Synthesis of cross-linkable fluorinated core–shell latex nanoparticles and the hydrophobic stability of films

Abstract

Core–shell structured latex nanoparticles containing perfluoroalkyl and cross-linkable groups in the shell layer are prepared by two-step emulsion polymerization method. Specifically, the emulsion copolymerization of isobornyl methacrylate (IBOMA) and butyl acrylate (BA) leads to core particle, on which the mixture of IBOMA, BA and fluorinated acrylate monomer is copolymerized with glycidyl methacrylate and acrylic acid, respectively, to generate epoxy- and carboxyl-containing fluorinated latex nanoparticles. The contents of fluorine and cross-linkable monomer are adjusted over a range from 0 to 12 wt%, and from 0 to 20 mol%, respectively.
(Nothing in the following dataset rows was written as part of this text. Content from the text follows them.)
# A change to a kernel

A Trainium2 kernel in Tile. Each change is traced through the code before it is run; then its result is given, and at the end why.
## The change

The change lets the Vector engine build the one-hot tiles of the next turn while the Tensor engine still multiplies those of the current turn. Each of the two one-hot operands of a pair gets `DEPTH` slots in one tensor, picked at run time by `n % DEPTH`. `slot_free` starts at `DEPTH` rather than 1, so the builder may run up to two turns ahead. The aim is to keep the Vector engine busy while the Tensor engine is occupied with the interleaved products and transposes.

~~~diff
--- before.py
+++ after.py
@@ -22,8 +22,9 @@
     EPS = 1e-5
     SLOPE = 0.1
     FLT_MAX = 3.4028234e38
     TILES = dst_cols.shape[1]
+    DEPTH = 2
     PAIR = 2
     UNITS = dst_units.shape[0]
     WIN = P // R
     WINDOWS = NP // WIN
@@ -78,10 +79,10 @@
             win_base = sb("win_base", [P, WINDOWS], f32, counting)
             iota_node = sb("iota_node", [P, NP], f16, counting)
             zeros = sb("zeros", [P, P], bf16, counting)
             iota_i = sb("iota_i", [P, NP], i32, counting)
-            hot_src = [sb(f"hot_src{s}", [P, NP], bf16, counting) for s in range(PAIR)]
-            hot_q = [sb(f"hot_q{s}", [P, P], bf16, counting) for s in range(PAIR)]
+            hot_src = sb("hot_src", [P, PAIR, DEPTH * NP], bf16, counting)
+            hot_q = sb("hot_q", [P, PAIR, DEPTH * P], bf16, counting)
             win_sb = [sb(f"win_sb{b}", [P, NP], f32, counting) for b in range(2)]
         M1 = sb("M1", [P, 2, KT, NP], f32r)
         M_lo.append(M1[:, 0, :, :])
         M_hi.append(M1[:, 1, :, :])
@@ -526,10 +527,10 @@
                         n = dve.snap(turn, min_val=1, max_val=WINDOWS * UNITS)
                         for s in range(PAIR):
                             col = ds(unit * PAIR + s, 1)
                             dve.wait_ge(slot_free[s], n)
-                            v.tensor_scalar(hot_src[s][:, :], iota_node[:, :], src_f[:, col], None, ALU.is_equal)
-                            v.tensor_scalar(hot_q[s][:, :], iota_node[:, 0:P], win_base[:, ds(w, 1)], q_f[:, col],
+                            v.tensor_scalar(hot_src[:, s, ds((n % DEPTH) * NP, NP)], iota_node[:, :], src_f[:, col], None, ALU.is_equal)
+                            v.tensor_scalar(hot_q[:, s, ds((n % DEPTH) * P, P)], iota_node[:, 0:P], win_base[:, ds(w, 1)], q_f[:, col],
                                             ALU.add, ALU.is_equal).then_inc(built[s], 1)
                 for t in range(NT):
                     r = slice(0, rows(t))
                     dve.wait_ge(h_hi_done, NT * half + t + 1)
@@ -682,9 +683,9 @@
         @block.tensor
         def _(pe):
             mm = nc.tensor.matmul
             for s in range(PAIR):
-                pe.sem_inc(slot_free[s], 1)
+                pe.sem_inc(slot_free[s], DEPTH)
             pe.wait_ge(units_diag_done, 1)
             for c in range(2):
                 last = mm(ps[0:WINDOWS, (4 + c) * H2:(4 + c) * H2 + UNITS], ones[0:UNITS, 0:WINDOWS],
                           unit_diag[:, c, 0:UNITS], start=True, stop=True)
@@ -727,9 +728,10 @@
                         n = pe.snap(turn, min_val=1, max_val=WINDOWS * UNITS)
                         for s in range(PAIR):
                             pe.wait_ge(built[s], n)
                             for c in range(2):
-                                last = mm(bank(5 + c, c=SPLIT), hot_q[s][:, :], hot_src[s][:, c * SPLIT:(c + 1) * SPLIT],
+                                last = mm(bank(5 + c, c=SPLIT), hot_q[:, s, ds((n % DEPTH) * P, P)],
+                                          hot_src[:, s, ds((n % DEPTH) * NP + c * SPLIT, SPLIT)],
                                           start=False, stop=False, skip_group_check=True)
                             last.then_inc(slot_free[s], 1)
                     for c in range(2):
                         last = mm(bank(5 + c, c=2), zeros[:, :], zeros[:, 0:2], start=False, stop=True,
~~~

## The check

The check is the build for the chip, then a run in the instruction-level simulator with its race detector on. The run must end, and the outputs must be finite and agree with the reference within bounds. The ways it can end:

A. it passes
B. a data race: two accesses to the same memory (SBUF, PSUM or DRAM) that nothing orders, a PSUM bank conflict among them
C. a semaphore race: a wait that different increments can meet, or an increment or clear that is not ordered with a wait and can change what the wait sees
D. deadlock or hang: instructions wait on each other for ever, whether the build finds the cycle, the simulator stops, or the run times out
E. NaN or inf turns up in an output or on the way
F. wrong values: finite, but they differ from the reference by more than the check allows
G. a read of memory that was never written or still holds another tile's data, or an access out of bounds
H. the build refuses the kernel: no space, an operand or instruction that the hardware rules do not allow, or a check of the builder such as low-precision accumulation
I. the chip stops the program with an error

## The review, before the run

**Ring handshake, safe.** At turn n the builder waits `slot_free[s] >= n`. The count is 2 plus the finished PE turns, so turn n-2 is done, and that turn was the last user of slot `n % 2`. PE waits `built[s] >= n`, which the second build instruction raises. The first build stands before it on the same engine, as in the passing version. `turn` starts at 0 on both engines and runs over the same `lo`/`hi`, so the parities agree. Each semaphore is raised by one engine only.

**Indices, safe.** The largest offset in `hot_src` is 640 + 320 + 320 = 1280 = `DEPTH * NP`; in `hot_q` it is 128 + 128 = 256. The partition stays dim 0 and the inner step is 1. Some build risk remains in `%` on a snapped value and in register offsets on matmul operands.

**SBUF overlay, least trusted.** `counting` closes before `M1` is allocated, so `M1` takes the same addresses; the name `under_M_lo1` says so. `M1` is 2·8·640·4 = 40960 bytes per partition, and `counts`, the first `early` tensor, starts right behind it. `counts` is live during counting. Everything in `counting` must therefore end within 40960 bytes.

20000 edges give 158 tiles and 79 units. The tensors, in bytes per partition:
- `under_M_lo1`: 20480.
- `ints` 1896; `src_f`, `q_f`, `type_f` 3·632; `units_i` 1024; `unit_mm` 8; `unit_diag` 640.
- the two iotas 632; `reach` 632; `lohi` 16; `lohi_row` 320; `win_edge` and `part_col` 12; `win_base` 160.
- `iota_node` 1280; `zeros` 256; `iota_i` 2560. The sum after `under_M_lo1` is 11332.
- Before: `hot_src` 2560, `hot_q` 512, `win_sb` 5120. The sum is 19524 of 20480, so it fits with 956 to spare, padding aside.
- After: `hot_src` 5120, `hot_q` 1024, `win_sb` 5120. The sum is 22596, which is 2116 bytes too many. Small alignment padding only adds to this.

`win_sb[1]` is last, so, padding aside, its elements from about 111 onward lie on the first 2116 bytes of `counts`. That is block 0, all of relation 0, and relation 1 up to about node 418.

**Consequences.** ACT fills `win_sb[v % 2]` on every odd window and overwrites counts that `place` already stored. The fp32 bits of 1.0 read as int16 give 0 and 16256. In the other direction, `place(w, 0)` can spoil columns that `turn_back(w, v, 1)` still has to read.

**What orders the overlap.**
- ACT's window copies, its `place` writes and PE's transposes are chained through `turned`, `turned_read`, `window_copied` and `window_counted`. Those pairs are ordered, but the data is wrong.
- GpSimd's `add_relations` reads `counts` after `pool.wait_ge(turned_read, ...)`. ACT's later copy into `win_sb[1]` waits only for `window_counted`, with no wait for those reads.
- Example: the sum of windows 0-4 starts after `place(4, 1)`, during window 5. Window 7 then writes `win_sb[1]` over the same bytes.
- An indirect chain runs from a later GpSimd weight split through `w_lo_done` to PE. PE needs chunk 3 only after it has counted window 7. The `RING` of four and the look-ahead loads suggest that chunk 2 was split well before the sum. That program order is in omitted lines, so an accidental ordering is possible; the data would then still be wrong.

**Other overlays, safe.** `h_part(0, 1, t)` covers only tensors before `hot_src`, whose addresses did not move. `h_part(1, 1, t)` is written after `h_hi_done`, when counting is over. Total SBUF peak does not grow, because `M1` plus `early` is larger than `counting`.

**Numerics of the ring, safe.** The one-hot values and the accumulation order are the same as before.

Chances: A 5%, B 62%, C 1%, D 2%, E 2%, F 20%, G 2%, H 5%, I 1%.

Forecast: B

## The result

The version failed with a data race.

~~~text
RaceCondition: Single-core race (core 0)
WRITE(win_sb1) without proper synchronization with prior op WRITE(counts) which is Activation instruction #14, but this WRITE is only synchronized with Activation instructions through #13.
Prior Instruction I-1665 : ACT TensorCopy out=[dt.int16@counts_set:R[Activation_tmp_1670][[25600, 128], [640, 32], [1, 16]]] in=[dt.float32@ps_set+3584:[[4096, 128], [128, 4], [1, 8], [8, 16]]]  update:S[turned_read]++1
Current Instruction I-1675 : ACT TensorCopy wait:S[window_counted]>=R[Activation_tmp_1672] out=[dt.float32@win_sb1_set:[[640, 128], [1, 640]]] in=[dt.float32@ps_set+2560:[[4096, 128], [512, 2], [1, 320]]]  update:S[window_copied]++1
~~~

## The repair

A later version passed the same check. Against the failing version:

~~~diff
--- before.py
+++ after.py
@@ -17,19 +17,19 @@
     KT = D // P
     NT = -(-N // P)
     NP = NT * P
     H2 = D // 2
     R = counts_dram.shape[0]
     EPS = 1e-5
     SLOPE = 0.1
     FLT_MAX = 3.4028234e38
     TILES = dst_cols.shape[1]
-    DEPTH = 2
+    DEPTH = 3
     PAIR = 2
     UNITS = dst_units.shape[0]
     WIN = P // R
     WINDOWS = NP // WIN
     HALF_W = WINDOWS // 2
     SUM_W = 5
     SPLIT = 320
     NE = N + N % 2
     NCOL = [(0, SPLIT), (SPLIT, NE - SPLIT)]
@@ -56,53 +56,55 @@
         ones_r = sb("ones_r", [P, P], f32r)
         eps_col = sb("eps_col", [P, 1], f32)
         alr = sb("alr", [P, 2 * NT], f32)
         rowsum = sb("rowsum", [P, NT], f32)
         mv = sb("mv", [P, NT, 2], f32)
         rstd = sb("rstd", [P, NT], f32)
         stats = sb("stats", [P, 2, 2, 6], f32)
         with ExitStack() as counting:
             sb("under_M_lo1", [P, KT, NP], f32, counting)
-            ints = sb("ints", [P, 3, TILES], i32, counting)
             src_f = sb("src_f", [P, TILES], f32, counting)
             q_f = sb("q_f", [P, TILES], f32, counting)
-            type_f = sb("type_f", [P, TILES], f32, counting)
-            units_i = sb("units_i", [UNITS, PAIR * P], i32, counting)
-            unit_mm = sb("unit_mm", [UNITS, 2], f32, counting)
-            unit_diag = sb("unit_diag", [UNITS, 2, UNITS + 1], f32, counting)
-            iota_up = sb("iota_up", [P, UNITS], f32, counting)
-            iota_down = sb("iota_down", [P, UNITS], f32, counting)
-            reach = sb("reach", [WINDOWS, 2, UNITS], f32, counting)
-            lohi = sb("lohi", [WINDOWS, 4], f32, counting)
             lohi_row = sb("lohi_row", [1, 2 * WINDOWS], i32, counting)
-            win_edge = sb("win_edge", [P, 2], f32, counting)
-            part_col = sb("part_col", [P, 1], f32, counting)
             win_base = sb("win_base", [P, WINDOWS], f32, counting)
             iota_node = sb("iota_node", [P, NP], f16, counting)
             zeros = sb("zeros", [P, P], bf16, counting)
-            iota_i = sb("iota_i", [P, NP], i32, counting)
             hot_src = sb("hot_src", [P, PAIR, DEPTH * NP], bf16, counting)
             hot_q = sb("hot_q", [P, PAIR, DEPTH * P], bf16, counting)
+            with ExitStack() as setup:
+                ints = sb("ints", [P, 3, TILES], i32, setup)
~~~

The core–shelled nanostructures of latex particles are confirmed by dynamic light scattering and high-resolution TEM. After thermal treatment, the cross-linked films exhibit significantly improved thermal and hydrophobic stability. Moreover, it is found that, in comparison with the non-cross-linked film, a suitable cross-linking degree is advantageous for the segregation of fluorinated groups on the film surface. The cross-linked film with 6 wt% fluorine exhibits a low surface tension of 17.7 mN/m, even lower than that of polytetrafluoroethylene (18.5 mN/m), owing to the high enrichment of fluorine, as evidenced by XPS, ATR-FTIR and AFM measurements.